IBM Cloud Docs
IAM and Activity Tracker or IBM Cloud Logs actions by API method for Container Registry

IAM and Activity Tracker or IBM Cloud Logs actions by API method for Container Registry

When you use IBM Cloud® Container Registry through the command line or console, the service calls application programming interface (API) methods to complete your requests.

As of 28 March 2024, the IBM Cloud Activity Tracker service is deprecated and will no longer be supported as of 30 March 2025. Customers will need to migrate to IBM Cloud Logs before 30 March 2025. During the migration period, customers can use IBM Cloud Activity Tracker along with IBM Cloud Logs.

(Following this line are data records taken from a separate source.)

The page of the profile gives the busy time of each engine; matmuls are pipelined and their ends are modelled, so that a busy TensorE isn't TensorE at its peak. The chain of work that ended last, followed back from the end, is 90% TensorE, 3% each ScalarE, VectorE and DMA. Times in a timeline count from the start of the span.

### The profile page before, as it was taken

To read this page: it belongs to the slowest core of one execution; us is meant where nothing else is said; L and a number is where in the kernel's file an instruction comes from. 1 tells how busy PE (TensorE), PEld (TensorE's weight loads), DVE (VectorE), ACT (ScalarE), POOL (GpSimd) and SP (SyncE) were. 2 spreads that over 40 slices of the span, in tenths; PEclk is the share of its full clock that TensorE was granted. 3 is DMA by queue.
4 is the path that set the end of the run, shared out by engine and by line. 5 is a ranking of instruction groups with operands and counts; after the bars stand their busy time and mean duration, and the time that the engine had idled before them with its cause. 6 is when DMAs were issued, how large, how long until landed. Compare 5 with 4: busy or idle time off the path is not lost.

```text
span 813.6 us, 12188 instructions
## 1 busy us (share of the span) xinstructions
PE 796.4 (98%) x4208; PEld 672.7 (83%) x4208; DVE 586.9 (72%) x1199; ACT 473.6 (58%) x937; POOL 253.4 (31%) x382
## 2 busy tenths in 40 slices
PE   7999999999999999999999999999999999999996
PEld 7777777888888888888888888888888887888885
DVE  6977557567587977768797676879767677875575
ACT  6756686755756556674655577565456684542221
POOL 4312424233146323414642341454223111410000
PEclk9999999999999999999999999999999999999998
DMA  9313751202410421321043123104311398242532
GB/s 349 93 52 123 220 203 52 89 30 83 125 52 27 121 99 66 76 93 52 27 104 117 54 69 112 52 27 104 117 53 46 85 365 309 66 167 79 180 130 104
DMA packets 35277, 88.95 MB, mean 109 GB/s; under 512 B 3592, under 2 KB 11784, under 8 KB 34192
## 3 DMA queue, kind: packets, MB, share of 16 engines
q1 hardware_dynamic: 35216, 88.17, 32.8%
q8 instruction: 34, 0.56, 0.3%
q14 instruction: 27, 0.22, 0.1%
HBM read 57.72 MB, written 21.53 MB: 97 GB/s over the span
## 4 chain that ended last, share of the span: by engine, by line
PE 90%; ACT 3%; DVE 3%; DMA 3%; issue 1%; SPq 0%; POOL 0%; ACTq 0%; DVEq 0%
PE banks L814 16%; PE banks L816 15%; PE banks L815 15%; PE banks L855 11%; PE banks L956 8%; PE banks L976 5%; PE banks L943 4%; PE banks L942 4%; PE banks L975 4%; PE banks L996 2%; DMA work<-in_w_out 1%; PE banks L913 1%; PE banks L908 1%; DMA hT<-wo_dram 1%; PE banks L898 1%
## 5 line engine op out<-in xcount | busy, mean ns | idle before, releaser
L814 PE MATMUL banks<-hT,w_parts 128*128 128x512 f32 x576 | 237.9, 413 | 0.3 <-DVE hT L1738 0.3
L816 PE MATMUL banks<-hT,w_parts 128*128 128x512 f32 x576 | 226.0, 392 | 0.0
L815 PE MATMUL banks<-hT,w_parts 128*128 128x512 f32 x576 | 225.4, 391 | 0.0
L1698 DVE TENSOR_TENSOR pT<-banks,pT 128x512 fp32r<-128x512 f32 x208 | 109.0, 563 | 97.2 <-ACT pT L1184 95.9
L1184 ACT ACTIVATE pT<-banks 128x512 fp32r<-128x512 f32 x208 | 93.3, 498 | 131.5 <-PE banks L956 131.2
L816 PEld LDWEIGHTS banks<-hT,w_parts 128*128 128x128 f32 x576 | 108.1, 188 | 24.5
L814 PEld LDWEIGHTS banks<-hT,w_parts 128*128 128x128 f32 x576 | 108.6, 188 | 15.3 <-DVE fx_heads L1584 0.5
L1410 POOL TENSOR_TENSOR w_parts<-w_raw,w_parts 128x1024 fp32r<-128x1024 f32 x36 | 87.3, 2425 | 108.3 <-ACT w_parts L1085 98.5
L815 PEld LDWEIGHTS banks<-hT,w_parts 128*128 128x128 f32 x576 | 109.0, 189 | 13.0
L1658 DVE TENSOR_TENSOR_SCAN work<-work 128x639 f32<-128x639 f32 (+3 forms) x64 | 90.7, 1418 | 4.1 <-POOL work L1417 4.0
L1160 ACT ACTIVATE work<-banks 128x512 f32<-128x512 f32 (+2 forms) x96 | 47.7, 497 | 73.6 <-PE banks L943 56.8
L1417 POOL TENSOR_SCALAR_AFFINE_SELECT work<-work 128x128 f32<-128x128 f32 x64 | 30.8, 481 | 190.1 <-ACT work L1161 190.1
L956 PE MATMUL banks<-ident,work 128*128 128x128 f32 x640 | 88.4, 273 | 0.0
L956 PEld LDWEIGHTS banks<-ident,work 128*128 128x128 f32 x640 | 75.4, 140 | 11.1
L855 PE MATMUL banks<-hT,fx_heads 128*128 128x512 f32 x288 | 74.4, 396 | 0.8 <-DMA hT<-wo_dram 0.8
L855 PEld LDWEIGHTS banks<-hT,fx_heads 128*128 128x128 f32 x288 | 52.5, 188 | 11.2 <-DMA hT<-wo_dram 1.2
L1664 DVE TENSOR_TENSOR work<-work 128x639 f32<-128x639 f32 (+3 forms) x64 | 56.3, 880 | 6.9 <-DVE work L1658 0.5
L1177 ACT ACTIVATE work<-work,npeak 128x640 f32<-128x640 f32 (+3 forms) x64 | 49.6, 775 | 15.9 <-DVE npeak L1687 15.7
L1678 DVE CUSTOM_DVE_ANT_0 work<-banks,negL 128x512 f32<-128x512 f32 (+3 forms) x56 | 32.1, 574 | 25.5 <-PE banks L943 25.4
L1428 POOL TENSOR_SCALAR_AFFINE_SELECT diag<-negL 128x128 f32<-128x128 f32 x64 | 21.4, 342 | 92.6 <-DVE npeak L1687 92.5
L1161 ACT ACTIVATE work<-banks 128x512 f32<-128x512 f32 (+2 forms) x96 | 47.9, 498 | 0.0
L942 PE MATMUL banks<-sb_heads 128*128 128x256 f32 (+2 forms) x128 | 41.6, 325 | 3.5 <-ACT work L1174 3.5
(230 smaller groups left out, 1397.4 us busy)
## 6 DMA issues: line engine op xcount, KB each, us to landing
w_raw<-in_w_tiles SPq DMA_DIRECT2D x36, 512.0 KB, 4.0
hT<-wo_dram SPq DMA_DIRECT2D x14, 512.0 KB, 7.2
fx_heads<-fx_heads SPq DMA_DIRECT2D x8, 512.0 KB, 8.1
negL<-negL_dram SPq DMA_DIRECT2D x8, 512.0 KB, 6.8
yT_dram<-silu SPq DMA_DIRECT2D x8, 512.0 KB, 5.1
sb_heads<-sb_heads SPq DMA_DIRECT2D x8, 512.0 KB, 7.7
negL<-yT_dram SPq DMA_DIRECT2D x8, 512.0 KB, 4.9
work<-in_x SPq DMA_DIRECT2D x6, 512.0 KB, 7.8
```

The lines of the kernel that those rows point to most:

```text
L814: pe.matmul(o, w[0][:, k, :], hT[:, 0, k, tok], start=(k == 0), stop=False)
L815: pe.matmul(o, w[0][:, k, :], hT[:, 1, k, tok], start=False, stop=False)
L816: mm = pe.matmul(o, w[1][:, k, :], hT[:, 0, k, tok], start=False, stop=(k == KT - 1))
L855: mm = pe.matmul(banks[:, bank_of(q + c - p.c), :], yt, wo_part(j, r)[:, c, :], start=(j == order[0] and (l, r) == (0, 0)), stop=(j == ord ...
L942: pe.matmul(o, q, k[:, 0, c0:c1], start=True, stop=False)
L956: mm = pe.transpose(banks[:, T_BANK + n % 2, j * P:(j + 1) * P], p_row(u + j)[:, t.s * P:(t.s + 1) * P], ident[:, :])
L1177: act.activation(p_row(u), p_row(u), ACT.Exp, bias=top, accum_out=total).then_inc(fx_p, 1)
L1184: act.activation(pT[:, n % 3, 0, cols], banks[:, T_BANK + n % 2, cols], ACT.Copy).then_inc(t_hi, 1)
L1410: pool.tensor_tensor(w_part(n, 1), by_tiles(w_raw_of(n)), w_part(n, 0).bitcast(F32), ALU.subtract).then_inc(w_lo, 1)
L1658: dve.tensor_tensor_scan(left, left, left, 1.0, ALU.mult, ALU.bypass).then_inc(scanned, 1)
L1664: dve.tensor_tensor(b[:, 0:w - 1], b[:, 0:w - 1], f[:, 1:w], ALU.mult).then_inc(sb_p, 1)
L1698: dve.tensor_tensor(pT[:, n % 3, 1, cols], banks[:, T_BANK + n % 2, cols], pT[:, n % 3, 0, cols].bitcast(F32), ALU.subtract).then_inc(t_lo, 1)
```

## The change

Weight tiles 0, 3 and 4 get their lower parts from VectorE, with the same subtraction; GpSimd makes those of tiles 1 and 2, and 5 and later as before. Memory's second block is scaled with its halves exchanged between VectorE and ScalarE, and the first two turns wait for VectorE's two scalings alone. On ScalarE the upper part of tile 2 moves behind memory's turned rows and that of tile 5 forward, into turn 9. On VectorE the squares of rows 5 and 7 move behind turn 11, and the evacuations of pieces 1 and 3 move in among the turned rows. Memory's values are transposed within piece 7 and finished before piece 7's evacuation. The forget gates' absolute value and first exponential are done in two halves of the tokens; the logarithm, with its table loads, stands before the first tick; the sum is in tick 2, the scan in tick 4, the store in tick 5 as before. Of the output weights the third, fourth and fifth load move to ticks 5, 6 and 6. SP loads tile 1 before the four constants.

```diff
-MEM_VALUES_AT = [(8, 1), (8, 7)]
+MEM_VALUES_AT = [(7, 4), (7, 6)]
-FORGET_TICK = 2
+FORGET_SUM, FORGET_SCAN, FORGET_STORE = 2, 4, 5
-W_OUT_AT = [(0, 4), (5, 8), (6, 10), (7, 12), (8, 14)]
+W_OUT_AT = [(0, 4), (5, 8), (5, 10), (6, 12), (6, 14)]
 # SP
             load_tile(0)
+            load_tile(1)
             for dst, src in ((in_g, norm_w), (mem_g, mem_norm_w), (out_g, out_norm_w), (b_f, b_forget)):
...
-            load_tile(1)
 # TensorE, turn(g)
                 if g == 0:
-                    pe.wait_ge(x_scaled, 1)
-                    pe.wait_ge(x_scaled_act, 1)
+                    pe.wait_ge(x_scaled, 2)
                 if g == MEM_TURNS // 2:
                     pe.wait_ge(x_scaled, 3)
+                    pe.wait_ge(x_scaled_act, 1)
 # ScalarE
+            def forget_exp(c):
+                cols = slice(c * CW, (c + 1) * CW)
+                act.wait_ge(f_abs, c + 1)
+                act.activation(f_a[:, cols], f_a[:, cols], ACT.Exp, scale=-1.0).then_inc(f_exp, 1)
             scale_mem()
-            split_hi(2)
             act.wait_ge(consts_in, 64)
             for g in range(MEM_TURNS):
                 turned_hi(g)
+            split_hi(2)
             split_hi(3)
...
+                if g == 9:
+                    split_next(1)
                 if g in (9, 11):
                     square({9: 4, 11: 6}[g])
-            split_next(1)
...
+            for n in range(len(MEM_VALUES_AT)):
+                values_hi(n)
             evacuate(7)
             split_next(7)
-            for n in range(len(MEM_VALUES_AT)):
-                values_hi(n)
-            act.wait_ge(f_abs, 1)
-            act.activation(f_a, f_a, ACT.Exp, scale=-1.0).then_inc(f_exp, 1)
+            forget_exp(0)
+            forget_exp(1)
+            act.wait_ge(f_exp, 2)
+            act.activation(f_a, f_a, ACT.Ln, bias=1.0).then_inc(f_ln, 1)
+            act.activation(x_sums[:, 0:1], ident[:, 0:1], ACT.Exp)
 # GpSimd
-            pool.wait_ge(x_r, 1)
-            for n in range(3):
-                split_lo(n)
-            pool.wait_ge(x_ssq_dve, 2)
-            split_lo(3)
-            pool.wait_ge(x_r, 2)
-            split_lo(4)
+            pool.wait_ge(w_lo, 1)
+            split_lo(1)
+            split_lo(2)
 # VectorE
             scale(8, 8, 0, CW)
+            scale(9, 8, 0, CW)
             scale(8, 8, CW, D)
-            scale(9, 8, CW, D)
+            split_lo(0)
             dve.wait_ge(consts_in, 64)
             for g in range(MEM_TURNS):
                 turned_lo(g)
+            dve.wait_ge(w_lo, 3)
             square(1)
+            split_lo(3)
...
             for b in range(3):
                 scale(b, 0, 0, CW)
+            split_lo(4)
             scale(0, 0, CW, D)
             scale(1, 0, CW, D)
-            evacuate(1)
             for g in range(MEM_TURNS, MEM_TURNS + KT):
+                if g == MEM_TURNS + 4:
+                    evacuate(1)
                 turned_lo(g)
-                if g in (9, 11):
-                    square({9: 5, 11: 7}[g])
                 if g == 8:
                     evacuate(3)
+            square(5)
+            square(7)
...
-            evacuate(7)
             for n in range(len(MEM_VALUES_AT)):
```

Activity tracking events are the same for both services. For more information about migrating from IBM Cloud Activity Tracker to IBM Cloud Logs and running the services in parallel, see migration planning.

You might need certain permissions to call these API methods, and you can track the requests that you make with an IBM Cloud Activity Tracker or IBM Cloud Logs instance.

Review the following Cloud Identity and Access Management (IAM) actions and IBM Cloud Activity Tracker or IBM Cloud Logs events that correspond to each API method in Container Registry.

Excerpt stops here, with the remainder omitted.